Activity — Could you return every line of the material that contains the word "removed"?

Dataset records —
####

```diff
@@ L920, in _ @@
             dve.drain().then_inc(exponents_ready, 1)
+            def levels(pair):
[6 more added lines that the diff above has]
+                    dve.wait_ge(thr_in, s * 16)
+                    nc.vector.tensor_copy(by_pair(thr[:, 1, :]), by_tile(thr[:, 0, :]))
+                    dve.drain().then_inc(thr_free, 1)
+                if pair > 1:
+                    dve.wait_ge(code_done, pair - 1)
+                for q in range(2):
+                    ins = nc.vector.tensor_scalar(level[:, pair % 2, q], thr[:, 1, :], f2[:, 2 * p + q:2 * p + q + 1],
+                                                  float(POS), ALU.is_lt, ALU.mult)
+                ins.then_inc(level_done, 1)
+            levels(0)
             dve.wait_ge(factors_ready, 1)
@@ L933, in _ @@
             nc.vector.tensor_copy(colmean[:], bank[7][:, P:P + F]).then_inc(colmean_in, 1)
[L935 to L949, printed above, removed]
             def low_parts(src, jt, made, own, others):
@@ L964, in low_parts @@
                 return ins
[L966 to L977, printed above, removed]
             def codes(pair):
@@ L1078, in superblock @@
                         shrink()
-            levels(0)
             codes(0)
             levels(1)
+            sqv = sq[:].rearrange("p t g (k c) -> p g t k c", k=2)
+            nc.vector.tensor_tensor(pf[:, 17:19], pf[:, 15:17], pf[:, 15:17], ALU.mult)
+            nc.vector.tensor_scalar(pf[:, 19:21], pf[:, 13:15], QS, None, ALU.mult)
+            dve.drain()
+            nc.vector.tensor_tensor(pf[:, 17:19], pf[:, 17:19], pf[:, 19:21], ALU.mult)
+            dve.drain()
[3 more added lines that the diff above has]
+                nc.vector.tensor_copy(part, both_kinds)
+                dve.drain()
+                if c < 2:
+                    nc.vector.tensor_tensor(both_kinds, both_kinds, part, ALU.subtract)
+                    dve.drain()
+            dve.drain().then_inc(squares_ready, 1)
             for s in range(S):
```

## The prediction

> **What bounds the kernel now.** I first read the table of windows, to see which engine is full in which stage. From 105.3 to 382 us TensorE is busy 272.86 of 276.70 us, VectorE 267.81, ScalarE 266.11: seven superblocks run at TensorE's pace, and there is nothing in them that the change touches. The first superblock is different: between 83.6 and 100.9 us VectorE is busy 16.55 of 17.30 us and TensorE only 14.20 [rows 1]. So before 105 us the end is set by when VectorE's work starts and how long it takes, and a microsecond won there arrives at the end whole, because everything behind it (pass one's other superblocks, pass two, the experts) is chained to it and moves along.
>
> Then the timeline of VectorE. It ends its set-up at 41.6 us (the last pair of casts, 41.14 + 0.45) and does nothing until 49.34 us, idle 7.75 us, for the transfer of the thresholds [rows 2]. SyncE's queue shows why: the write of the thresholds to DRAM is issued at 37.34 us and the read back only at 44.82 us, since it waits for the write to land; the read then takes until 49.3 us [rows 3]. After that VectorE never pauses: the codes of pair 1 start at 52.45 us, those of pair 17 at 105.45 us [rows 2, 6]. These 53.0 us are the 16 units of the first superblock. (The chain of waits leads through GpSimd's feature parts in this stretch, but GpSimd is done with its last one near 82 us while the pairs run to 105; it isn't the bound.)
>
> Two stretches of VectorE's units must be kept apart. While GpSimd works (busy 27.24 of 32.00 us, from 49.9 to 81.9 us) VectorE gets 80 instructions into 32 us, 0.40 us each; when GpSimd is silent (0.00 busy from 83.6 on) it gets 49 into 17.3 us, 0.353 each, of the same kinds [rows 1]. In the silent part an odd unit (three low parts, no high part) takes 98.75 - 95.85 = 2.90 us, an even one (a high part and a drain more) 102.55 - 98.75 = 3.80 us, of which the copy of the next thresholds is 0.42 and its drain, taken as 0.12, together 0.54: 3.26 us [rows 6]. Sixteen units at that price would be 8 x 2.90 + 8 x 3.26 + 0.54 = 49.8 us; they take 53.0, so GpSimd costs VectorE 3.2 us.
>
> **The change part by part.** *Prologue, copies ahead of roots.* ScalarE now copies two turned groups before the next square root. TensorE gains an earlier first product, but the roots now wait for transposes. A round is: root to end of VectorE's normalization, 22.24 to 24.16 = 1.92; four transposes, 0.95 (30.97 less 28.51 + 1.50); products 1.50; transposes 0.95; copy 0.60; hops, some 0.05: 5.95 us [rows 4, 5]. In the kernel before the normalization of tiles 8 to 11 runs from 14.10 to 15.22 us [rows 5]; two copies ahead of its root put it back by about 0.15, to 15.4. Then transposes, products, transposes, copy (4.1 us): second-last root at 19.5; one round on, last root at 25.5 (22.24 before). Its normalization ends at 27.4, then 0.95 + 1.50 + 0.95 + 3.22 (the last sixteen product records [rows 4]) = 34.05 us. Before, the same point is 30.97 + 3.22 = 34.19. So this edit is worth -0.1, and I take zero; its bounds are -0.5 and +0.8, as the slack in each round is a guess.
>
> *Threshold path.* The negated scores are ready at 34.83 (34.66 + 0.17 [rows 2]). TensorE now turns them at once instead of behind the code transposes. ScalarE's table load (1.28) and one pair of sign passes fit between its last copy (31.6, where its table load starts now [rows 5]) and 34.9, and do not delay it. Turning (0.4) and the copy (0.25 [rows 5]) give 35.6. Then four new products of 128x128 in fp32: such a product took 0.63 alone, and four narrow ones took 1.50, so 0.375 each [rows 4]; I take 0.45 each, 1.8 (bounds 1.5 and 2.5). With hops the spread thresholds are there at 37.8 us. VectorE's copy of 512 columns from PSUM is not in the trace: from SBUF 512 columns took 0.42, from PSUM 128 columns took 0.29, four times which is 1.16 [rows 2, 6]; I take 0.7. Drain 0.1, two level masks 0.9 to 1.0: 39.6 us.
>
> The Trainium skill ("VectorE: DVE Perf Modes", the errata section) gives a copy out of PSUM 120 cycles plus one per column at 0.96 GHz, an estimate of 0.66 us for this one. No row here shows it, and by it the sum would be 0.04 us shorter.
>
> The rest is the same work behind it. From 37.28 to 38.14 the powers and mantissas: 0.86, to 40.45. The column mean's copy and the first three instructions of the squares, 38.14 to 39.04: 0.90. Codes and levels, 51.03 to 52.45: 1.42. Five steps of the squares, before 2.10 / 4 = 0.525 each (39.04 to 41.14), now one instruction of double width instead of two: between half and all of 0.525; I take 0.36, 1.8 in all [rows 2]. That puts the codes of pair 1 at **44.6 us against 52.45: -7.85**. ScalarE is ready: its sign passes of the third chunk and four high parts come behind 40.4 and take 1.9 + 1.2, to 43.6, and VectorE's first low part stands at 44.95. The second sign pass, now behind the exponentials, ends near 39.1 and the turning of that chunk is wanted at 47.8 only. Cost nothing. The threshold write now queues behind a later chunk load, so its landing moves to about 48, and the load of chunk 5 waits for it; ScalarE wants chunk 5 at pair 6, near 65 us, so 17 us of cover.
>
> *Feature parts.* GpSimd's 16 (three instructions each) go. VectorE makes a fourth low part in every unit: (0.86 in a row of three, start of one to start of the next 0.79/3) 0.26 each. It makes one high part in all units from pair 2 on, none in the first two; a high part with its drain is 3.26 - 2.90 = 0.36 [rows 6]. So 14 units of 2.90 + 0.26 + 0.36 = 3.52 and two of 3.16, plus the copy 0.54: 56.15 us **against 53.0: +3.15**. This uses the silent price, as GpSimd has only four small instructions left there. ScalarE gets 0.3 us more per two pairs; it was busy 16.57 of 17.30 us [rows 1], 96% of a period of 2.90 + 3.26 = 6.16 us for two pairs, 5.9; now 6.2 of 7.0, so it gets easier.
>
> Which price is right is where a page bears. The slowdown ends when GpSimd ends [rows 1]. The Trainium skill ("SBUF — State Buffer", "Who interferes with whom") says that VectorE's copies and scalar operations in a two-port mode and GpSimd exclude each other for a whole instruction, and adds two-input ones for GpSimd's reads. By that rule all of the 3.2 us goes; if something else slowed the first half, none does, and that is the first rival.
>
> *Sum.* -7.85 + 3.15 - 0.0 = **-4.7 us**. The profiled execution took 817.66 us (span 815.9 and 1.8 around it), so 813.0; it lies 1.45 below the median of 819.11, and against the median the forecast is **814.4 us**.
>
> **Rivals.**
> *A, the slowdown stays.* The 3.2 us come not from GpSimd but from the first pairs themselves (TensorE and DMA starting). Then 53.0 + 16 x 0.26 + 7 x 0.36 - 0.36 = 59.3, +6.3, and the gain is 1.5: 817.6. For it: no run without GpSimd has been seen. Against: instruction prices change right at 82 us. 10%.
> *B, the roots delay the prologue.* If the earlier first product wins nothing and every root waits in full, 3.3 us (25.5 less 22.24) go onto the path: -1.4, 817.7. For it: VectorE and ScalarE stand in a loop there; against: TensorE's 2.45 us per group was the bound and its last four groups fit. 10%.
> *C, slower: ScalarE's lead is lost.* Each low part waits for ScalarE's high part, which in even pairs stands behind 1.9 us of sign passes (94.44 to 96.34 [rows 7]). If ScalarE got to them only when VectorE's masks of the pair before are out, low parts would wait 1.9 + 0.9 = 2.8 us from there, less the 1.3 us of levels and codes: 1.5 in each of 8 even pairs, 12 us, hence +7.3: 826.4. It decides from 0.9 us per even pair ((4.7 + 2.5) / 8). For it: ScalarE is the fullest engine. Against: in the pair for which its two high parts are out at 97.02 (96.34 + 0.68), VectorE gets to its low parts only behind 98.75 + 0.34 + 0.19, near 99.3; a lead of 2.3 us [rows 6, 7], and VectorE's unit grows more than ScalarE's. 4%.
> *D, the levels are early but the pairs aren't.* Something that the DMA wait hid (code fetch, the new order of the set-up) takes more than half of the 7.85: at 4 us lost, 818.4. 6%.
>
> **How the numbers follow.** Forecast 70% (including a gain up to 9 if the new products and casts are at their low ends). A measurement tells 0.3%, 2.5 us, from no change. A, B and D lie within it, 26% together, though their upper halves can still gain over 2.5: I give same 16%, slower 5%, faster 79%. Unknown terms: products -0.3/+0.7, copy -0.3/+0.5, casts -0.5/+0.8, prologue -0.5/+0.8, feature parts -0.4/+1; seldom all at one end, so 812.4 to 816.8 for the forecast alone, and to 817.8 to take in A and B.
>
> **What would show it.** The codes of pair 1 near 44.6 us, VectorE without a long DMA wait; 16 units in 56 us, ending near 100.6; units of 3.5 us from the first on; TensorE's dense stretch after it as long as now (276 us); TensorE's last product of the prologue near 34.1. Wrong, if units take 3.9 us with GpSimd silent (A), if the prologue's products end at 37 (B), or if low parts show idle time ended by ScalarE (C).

####

Task output —
[L935 to L949, printed above, removed]
[L966 to L977, printed above, removed]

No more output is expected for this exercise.